# [WORK ORDER]
Which lines in the data contain the word "into"? Please copy each of them.

# [SOURCE DATA]
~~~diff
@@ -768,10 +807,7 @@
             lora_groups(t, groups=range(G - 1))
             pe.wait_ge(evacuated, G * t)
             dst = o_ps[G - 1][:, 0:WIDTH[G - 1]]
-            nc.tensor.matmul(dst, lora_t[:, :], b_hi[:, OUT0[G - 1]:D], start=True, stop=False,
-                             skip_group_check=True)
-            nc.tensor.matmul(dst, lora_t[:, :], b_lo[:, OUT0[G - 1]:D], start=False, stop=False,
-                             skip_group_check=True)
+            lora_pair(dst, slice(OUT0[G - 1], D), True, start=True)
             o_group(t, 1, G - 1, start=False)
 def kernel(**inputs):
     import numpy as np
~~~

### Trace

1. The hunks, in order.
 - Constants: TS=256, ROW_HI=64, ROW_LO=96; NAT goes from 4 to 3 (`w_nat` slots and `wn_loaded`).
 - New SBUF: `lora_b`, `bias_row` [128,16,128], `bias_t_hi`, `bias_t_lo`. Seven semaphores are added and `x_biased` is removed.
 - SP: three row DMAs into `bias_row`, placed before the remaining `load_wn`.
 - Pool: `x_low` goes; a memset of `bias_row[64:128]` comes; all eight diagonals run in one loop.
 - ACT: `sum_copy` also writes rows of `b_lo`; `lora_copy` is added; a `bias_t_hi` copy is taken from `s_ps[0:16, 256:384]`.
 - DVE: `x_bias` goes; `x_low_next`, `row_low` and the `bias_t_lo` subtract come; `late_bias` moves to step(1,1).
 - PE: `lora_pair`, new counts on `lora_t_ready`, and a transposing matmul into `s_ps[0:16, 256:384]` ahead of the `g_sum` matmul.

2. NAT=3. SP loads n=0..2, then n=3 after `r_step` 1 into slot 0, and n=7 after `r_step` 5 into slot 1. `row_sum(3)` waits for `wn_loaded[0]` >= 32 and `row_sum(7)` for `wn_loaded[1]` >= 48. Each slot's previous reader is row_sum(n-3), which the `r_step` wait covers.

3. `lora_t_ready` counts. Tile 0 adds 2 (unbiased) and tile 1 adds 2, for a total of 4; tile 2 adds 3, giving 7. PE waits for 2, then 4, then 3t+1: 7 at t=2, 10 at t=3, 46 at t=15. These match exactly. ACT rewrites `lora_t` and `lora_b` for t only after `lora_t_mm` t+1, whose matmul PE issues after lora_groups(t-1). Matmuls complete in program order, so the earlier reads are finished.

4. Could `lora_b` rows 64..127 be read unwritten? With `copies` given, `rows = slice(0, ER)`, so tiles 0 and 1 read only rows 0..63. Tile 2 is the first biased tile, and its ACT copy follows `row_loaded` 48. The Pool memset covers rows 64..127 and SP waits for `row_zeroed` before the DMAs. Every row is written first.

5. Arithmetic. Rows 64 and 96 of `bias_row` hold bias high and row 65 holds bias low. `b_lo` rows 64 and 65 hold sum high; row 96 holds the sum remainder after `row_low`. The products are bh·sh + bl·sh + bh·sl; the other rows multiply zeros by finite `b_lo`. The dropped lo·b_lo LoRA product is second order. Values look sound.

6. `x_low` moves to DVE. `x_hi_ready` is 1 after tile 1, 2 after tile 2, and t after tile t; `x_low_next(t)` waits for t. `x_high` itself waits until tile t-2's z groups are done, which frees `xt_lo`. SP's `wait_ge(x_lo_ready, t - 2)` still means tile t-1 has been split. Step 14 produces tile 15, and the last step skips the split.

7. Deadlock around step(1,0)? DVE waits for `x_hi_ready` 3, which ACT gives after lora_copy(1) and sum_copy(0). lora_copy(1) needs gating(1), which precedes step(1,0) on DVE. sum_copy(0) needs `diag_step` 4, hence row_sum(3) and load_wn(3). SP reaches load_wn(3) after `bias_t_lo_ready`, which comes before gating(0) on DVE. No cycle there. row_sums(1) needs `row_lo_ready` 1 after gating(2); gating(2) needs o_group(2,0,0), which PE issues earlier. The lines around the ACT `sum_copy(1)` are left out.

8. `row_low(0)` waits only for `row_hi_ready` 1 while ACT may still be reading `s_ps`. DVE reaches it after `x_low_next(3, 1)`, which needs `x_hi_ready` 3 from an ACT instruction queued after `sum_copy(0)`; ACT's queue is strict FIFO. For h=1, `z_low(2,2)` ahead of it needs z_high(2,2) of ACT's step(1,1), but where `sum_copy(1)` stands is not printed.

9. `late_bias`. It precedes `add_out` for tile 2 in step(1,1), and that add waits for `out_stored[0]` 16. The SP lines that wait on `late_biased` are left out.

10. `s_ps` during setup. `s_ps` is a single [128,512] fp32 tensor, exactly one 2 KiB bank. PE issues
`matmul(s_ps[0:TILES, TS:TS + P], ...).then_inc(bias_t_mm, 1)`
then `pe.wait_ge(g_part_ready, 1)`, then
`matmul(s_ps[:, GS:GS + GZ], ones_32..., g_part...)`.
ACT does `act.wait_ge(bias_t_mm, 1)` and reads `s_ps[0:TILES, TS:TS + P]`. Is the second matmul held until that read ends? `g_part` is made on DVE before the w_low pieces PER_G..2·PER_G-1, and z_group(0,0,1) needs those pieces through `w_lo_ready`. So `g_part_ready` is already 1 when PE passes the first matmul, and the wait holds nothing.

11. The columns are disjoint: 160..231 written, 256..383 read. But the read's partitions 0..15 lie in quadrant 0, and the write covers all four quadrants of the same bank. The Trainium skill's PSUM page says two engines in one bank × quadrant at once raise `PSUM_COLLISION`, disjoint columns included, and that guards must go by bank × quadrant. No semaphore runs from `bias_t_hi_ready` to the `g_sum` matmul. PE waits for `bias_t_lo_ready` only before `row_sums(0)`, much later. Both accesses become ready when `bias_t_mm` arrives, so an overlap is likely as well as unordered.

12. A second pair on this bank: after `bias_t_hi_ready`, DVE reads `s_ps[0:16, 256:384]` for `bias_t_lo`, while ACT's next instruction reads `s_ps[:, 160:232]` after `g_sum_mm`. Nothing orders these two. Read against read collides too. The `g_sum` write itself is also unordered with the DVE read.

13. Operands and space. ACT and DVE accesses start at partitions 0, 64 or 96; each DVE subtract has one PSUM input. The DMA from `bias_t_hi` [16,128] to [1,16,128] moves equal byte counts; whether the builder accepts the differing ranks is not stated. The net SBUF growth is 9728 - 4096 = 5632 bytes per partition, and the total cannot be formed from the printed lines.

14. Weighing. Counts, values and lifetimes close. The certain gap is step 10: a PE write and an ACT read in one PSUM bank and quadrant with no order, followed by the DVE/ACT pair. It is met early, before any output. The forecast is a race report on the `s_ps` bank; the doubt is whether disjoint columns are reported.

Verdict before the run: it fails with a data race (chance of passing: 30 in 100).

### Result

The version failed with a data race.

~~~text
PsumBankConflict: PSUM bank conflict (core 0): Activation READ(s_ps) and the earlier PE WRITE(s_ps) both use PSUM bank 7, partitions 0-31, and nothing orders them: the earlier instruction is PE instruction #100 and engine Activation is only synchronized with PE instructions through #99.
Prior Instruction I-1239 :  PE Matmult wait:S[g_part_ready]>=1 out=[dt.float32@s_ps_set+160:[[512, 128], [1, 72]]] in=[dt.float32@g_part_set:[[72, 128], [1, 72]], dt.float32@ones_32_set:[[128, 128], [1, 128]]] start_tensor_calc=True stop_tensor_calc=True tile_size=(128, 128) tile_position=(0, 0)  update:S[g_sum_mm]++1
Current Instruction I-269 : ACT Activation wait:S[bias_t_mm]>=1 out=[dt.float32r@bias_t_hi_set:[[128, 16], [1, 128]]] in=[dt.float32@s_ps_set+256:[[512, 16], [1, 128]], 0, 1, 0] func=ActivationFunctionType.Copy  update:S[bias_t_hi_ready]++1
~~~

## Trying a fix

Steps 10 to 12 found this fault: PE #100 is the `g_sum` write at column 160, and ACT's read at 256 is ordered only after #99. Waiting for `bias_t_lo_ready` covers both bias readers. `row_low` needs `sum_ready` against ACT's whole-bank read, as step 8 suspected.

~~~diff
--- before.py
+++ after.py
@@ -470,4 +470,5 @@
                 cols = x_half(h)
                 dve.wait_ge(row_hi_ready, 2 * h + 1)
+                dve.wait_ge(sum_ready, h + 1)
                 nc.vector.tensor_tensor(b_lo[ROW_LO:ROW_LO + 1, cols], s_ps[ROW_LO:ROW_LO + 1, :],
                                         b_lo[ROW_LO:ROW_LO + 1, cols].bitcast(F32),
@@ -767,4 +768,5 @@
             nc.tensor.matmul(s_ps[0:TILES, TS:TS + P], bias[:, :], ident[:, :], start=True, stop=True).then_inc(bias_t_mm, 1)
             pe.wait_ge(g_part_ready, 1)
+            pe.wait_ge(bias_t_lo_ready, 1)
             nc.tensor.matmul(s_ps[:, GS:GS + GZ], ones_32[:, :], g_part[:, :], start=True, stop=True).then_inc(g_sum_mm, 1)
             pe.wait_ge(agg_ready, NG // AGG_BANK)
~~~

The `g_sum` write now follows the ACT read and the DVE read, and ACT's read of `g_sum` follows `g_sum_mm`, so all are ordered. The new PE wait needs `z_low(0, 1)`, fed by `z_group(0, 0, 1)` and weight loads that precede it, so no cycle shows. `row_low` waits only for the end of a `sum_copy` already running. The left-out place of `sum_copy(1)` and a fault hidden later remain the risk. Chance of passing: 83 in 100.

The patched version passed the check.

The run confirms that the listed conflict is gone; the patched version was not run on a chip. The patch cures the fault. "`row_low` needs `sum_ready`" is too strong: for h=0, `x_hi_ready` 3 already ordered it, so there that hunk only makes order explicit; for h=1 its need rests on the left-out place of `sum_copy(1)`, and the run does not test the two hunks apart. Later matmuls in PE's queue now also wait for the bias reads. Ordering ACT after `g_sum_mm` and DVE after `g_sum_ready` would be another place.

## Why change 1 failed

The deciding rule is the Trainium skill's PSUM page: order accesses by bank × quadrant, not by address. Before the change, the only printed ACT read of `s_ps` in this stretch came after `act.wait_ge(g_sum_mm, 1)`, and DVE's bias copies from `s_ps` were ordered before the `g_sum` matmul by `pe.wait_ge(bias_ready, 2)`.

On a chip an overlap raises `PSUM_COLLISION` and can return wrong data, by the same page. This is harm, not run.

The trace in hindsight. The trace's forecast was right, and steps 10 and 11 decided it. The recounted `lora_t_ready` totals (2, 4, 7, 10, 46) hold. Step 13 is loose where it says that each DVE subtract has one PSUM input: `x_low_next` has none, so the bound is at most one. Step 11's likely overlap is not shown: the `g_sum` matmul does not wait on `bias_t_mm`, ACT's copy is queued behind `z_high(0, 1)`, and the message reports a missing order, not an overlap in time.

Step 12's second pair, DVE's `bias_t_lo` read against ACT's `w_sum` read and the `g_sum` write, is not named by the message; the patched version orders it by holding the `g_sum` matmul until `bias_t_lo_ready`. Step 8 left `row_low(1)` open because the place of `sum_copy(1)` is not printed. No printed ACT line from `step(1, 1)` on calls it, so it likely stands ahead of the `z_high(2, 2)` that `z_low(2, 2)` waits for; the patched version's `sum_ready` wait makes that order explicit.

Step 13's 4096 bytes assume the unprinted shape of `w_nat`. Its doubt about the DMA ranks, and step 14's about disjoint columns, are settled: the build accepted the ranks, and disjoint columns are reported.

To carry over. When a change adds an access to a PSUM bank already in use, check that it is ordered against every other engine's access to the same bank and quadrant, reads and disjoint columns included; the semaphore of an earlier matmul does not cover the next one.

# [ANSWER AREA]
 - SP: three row DMAs into `bias_row`, placed before the remaining `load_wn`.
 - PE: `lora_pair`, new counts on `lora_t_ready`, and a transposing matmul into `s_ps[0:16, 256:384]` ahead of the `g_sum` matmul.
2. NAT=3. SP loads n=0..2, then n=3 after `r_step` 1 into slot 0, and n=7 after `r_step` 5 into slot 1. `row_sum(3)` waits for `wn_loaded[0]` >= 32 and `row_sum(7)` for `wn_loaded[1]` >= 48. Each slot's previous reader is row_sum(n-3), which the `r_step` wait covers.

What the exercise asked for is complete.